Hi, this is the installation guide for GT Big Data Club. It contains instructions on how to install everything that you need to start hacking with us. Check out the section that your interested in, grab a soda, and start installing!
This file comes with bootstrapping scripts, if you don't want to read through this documentation.
- Download the appropriate script as shown below.
Windows: Run scripts/windows.cmd
Linux: Run scripts/linux.sh
Mac: Run scripts/mac.sh
NOTE: The above scripts will download a package manager to your computer to simplify downloading and updating packages in the future.
Then, install the packages required by running this command:
conda env create -f environment.yml
Now, anytime you want to run any Big Data Club stuff, simply run
source activate big-data-club
and you will have the required packages in that shell!
There are certain tools and technologies that all parts of the team interact with. These are:
Package managers make it easier to download programs, handle updates, and set your PATH
variable. There are different package managers for different OS.
Windows: Chocolatey
Linux: apt-get
Mac: Homebrew
Using a package manager will make the following steps quite trivial, as there will be no need to open up your browser at all!
While others exist, the bootstrapping scripts use the package managers listed above. Feel free to use your favorite package manager!
A free and open source distributed version control system designed to handle everything from small to very large projects with speed and efficiency.
You can download Git by going to this link.
If you would like a visual client for Git, GitHub offers a cross- platform app here.
An extremely popular NoSQL database that organises data as documents of key- value pairs, instead of using tables and rows.
The installer for MongoDB can also be obtained from the MongoDB website.

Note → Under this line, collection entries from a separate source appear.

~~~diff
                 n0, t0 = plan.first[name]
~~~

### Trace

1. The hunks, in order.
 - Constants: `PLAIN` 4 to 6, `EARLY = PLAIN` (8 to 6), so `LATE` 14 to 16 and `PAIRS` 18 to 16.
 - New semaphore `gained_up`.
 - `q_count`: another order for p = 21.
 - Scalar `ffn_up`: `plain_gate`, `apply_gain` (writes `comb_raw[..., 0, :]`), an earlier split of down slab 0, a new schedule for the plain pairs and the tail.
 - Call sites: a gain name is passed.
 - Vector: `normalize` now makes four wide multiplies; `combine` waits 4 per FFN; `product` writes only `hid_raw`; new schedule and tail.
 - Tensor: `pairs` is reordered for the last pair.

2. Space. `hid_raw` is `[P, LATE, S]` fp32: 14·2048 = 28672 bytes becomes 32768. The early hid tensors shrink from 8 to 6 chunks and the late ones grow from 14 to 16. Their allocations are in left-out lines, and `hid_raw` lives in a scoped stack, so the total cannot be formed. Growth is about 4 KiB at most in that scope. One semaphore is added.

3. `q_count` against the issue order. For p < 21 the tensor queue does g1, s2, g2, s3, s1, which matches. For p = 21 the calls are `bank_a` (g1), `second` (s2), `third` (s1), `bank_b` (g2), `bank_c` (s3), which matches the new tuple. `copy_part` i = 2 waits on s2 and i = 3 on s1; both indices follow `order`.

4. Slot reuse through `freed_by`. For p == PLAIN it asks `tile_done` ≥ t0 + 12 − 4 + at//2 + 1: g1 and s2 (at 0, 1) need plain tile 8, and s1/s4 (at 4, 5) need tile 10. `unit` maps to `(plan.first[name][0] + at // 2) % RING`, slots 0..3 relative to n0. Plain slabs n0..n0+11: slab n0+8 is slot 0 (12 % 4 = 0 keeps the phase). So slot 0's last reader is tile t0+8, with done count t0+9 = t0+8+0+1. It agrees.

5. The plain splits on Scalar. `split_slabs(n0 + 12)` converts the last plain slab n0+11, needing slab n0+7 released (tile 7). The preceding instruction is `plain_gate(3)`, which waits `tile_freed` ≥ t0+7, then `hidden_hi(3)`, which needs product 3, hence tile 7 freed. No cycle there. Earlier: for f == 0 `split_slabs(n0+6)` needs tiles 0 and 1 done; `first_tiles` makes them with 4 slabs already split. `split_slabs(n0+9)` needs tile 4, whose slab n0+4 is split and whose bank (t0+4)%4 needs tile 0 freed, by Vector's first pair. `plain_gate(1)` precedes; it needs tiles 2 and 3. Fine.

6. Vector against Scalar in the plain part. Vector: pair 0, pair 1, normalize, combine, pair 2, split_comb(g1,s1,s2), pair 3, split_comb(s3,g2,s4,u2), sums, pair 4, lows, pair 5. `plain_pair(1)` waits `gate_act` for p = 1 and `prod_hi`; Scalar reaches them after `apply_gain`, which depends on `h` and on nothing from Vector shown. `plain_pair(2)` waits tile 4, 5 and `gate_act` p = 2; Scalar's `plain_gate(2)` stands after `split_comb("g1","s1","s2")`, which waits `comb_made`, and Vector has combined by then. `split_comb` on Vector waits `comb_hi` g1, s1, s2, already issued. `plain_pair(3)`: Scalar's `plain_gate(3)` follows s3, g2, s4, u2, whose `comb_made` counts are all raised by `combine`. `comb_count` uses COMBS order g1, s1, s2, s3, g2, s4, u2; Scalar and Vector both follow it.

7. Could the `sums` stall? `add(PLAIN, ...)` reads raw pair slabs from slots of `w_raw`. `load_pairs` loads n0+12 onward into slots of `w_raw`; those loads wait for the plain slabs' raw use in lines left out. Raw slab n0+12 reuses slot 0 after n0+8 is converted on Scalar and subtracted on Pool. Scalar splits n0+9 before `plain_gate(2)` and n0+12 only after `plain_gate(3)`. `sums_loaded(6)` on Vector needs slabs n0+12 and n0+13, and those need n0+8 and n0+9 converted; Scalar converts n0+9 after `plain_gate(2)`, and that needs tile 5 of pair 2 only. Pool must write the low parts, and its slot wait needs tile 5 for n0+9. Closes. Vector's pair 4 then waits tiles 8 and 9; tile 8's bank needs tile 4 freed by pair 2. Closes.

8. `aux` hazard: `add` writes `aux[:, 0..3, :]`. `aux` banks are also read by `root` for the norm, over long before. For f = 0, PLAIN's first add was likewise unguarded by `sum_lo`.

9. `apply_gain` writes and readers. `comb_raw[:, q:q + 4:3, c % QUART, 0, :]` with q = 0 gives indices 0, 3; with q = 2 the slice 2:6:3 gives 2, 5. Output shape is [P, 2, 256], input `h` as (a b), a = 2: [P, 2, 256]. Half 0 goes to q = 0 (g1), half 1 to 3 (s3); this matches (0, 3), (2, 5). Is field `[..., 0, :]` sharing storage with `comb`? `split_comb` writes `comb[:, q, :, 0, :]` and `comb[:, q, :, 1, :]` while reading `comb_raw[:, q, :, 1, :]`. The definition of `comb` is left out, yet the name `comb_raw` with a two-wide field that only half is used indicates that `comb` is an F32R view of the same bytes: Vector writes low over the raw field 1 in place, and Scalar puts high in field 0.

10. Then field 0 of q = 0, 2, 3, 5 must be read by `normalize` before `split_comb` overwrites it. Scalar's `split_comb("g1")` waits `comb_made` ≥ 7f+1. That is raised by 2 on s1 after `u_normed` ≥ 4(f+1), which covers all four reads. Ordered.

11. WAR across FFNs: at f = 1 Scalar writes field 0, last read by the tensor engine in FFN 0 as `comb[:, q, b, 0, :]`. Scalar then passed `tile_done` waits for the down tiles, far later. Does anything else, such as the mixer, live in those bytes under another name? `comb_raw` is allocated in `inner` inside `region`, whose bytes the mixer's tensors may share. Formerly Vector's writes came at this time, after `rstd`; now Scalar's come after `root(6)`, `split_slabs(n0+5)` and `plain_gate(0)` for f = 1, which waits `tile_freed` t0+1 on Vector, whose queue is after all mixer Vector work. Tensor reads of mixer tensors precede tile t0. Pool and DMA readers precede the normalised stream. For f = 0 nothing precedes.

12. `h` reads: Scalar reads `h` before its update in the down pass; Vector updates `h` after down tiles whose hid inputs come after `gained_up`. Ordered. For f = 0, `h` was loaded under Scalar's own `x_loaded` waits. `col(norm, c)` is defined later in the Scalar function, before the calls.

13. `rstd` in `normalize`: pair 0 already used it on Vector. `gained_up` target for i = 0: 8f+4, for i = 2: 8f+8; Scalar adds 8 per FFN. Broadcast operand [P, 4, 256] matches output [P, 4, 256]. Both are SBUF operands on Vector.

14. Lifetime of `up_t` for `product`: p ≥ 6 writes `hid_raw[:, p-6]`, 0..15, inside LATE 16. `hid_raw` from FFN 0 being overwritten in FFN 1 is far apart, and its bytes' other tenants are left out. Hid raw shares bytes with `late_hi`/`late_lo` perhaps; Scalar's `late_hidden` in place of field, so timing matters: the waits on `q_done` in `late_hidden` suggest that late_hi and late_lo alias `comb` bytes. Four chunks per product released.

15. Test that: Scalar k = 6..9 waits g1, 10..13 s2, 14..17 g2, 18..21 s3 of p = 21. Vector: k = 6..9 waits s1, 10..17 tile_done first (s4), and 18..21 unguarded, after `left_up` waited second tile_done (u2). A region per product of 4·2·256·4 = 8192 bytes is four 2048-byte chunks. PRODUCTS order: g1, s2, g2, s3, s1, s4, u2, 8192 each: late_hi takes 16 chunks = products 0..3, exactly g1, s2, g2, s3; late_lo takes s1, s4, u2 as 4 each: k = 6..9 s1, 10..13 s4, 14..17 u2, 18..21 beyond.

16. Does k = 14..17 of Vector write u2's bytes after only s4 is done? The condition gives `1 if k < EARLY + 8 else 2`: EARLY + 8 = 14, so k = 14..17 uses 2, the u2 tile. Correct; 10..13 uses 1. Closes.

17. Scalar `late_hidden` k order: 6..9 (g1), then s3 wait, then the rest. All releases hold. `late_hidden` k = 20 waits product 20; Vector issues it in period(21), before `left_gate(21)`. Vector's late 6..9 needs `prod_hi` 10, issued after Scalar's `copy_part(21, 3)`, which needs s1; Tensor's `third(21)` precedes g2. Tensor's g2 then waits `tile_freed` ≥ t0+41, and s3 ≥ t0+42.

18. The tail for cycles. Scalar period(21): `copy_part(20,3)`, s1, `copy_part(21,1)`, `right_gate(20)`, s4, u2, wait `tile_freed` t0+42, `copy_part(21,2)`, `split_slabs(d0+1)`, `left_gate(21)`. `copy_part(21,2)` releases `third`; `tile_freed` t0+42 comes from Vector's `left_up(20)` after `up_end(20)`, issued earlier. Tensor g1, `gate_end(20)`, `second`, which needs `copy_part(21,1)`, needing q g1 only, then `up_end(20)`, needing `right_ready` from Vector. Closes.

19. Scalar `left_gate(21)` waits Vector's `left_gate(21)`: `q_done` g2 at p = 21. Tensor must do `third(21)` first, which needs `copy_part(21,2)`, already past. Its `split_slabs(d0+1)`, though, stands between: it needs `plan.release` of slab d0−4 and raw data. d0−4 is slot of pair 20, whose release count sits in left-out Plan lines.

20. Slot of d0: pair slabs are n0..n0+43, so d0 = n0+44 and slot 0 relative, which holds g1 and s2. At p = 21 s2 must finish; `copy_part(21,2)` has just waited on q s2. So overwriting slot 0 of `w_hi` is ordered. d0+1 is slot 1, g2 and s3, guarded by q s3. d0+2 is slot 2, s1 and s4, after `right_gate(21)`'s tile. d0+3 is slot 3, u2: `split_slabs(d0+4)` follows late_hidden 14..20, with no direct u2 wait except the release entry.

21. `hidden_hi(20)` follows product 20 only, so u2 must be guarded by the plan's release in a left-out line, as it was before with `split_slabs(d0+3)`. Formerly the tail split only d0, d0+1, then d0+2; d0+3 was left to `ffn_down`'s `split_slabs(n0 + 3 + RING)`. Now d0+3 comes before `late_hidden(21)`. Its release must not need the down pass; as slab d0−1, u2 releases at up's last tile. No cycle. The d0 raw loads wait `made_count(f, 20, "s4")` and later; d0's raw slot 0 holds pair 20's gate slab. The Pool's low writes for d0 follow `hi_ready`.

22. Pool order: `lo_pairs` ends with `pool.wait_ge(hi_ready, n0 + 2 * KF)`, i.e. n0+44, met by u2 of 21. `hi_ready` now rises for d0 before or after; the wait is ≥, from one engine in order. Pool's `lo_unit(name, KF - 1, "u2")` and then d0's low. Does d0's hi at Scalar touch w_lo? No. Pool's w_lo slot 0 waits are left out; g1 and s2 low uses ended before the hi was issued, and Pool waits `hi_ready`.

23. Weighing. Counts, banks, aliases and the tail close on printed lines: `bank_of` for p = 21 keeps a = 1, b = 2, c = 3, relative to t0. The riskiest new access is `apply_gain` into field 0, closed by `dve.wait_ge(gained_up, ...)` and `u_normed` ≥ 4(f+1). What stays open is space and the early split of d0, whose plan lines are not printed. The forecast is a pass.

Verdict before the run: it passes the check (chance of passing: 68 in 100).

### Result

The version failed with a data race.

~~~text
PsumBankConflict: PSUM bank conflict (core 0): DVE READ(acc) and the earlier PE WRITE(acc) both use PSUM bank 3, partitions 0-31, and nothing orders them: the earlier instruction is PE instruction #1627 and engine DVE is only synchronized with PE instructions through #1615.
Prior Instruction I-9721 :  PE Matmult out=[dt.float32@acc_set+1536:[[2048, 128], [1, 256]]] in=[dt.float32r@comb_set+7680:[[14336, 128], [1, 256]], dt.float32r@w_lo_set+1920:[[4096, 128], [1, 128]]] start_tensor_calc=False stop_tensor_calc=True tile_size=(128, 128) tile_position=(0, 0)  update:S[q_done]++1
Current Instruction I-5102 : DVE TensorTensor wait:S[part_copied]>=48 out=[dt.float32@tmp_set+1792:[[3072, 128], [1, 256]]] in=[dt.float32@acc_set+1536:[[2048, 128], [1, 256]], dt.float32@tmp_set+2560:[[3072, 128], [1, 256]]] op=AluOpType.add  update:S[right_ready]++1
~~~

Also, optionally install RoboMongo, an admin tool for MongoDB.
Python is a popular, high- level programming language with a multitude of uses. Pip is an installation tool that makes installing Python libraries relatively painless.
You can download the latest version of Python here
Conda makes it easier to change between different versions of Python, and pre-bundles several scientific computing packages for Python
Flask is a Python microframework for writing web servers.
An open source, cross-platform runtime environment for server- side and networking applications. npm is a package manager that comes bundled with Node.js.
The installer for Node.js can be found here
NumPy is the fundamental package for scientific computing with Python.
SciPy extends NumPy to have more functionality.
Leading platform for building Python programs to work with human language data.
Leading Python library for data mining and data analysis.
Beautiful Soup is a Python library for parsing HTML.
Requests is a Python library for making HTTP requests.